Estero Americano Breached
Estero Americano is back within its banks. Two days ago waters rose so high here that it flooded nearby roadways. More than an inch of rainfall fell yesterday—enough to burst the sand dam at its mouth in Bodega Bay. It would have been fun to witness all that water rushing out into the Pacific.
Estero Americano looking west from Franklin School Road
More than a dozen common egrets were dining in the mudflats exposed by the receding waters. One snowy egret (the smaller bird in the photo below) joined the common egrets.
The larger common egrets squawked at the snowy egret and made it keep its distance.

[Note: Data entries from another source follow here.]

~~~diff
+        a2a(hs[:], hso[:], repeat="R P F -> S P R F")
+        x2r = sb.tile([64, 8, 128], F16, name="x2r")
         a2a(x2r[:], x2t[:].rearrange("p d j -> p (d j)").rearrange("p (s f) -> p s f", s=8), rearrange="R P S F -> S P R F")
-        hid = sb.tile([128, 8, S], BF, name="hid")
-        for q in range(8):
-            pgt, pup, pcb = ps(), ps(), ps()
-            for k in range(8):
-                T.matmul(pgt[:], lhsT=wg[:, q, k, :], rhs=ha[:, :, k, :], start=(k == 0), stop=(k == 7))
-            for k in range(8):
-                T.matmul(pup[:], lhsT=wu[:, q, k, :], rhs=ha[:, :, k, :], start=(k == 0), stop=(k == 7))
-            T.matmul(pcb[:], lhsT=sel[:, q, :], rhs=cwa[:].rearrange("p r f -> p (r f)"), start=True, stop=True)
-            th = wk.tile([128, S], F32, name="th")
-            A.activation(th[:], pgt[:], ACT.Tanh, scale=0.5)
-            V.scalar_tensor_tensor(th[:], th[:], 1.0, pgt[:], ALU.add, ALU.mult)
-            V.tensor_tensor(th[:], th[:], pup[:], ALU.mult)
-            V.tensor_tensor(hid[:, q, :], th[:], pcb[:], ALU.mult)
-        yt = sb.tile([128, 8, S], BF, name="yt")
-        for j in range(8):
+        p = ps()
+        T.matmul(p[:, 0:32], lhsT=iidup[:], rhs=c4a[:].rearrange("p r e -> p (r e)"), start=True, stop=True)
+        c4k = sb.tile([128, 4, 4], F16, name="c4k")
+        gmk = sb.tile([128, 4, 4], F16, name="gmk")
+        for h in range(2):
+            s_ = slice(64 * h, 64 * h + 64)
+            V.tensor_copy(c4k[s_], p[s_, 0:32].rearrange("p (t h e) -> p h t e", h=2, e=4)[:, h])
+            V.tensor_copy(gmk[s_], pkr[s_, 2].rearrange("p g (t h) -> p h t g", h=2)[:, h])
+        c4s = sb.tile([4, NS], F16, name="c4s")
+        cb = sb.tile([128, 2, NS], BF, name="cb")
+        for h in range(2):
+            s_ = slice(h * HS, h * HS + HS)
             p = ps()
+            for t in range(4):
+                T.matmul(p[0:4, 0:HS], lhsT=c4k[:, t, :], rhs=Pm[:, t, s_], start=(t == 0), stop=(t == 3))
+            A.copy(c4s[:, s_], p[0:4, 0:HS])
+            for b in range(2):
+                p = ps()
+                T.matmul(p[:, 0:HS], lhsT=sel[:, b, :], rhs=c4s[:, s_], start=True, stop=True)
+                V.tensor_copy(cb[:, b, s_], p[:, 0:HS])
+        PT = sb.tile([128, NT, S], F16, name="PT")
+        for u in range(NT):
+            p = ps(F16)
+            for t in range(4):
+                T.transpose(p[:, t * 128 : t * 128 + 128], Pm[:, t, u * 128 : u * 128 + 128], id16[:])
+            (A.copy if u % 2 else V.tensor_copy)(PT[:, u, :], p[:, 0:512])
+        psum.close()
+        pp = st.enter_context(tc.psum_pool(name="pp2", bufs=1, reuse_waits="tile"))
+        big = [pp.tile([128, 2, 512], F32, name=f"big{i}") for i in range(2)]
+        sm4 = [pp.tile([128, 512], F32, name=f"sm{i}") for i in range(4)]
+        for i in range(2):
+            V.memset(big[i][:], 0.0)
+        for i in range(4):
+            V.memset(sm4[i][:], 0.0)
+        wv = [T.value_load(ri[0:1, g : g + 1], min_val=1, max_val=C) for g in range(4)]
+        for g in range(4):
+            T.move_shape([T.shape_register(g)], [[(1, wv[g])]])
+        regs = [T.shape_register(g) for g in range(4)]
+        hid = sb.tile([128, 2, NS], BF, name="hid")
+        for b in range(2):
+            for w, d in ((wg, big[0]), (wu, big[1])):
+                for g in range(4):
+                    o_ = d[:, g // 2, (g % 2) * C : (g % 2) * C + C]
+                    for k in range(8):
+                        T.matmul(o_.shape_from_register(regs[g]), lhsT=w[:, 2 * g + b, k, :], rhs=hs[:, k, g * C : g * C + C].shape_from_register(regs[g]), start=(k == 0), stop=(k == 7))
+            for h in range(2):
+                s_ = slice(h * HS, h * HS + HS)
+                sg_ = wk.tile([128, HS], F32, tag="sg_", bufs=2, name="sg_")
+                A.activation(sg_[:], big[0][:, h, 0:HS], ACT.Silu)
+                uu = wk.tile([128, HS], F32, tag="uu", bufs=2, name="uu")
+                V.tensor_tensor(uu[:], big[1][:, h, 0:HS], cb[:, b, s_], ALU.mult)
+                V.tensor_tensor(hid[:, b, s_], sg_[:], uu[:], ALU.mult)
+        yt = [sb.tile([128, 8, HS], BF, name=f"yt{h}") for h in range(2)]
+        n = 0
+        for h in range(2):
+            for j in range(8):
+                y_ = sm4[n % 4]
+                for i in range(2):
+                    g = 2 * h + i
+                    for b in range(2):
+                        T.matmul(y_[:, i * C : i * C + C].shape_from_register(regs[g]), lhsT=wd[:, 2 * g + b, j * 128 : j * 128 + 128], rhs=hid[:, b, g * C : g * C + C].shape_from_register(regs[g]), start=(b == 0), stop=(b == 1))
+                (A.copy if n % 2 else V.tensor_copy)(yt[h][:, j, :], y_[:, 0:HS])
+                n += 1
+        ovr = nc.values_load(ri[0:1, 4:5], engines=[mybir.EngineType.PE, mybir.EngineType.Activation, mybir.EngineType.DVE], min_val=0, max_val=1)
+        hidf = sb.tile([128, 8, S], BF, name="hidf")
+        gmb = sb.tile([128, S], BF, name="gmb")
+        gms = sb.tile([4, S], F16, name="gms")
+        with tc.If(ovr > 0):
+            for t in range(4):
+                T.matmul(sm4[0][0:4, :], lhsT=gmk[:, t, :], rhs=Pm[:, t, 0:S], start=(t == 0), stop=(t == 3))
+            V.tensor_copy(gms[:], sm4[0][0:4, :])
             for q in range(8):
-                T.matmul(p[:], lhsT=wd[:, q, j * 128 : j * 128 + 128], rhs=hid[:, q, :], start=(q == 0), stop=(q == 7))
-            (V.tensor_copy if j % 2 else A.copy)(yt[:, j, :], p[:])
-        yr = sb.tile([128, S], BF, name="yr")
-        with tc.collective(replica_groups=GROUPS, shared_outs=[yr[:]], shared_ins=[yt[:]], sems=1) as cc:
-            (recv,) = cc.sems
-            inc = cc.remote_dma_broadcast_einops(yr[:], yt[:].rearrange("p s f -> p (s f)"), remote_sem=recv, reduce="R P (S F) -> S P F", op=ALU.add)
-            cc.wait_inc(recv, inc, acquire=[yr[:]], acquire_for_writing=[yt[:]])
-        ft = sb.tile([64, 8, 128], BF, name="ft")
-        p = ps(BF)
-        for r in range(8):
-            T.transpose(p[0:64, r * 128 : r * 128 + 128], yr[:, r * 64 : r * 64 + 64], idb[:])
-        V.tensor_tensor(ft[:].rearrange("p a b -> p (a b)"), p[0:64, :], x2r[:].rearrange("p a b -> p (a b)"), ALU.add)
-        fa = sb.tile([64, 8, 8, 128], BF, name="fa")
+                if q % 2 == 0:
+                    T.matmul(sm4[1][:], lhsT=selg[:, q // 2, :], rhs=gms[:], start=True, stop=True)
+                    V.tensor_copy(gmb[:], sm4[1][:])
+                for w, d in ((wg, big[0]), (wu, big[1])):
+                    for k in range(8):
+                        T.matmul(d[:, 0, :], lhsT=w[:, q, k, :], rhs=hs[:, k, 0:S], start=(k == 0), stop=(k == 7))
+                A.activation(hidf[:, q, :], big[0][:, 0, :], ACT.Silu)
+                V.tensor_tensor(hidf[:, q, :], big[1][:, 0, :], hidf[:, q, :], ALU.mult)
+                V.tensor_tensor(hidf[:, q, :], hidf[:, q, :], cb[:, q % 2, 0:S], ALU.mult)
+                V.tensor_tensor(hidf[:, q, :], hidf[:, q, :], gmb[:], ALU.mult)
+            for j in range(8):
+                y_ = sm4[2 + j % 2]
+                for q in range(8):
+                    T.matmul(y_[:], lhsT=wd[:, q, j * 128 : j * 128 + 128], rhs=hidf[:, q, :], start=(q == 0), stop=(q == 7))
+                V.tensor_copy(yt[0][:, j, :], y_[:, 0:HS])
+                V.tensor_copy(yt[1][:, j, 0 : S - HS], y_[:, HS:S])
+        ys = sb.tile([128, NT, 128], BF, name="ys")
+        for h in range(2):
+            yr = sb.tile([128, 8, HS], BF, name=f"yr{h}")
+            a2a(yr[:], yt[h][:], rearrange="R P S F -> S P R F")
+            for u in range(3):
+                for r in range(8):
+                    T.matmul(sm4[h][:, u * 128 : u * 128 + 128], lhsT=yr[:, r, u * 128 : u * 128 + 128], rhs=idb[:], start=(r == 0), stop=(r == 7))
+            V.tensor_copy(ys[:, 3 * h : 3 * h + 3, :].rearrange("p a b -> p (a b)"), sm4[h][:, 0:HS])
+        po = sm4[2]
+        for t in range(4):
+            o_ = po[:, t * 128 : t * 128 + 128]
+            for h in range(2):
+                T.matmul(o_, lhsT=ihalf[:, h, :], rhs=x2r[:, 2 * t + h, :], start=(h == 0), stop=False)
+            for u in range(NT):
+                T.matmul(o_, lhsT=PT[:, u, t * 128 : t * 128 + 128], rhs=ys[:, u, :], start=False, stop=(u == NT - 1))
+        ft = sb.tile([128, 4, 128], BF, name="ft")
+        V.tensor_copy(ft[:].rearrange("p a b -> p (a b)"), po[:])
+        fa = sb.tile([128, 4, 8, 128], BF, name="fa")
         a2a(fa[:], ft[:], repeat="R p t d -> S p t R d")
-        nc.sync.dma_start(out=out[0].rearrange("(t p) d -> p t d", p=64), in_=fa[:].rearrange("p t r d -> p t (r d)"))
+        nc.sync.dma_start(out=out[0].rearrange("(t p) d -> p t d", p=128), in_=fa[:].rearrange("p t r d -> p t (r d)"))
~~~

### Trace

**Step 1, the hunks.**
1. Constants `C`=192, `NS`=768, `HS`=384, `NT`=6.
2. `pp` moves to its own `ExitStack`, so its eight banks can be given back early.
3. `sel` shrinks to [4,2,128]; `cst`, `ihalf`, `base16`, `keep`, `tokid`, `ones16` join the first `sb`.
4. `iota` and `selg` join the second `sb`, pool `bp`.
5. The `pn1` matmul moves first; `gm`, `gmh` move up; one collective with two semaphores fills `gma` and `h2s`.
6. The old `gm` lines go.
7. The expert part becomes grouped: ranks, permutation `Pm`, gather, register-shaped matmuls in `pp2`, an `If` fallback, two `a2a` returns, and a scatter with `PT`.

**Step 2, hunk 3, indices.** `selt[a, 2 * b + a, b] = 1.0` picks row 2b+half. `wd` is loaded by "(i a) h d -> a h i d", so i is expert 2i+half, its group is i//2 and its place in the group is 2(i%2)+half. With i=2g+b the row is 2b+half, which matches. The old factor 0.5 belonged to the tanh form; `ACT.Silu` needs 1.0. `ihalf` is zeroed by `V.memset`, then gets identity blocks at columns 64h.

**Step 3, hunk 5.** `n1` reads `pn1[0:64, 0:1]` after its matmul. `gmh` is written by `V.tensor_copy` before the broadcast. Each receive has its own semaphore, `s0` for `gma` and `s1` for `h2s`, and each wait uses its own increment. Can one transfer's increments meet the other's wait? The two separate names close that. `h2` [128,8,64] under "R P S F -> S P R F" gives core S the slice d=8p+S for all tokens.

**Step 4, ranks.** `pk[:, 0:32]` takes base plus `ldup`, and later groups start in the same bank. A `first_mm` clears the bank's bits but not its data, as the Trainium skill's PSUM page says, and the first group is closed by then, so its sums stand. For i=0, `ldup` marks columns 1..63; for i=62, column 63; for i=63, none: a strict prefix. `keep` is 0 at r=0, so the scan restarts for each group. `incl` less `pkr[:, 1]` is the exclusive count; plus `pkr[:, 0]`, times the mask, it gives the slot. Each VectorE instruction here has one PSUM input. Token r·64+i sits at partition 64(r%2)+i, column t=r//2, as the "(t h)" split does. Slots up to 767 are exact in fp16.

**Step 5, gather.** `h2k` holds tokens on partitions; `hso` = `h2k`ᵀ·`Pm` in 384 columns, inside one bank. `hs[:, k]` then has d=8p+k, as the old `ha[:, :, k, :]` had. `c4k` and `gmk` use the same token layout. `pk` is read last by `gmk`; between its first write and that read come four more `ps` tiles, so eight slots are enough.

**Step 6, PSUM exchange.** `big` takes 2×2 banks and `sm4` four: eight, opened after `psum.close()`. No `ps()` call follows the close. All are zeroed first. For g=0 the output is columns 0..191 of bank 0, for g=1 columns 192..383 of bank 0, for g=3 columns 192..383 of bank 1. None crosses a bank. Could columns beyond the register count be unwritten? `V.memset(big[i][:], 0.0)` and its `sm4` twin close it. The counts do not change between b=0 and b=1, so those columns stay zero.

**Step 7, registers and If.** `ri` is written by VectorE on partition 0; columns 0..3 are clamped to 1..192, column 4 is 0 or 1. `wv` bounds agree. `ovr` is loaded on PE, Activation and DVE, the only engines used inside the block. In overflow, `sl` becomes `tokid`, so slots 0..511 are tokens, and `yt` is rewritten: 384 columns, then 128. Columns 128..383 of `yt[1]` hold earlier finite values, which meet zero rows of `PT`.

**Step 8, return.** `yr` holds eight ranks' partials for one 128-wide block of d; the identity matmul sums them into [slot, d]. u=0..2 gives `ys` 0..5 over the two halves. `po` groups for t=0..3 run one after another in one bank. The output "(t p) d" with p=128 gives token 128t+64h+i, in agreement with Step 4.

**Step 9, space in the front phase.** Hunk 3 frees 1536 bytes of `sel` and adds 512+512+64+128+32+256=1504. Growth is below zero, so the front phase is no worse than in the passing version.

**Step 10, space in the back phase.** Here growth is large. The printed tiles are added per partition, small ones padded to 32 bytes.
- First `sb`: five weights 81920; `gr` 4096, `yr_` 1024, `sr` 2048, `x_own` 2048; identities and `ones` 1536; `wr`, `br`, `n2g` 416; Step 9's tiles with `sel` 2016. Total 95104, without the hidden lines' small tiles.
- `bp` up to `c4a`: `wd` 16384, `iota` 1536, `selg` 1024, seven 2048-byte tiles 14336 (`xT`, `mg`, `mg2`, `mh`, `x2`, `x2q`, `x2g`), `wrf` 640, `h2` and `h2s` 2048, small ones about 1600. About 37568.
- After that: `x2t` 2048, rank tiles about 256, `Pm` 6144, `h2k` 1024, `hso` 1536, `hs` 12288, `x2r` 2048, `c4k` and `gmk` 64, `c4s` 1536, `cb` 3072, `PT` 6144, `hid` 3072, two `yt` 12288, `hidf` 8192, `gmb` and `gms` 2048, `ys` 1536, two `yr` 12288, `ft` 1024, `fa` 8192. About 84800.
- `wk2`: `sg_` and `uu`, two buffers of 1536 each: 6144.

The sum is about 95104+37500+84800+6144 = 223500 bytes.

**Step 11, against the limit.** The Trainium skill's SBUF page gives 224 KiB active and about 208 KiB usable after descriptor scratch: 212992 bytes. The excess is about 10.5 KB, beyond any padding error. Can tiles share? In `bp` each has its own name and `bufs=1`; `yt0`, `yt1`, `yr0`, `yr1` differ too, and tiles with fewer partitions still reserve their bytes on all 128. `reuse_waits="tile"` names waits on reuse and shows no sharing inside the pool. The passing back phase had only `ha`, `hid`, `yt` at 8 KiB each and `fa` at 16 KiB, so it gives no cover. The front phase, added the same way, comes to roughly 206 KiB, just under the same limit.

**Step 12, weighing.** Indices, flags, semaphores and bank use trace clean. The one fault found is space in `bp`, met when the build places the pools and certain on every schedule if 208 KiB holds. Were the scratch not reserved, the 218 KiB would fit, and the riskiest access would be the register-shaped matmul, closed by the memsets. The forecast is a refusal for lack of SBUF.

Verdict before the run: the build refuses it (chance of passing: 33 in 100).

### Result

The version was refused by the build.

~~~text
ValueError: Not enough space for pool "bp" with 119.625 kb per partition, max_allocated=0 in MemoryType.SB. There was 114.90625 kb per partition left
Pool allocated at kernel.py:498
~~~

Here is a photo of the driveway to the launch ramp under the Franklin School Road Bridge. Two days ago this driveway was under water.
Estero launch ramp driveway
On Whitaker Bluff Road, south of the Estero Americano, four sheepdogs stood guard over a flock of sheep and lambs.
Two of the four dogs guarding the sheep—protection from coyotes perhaps?
Biologist, Estuarian reader, and fellow paddler, Dick, writes that these dogs are Great Pyrenees.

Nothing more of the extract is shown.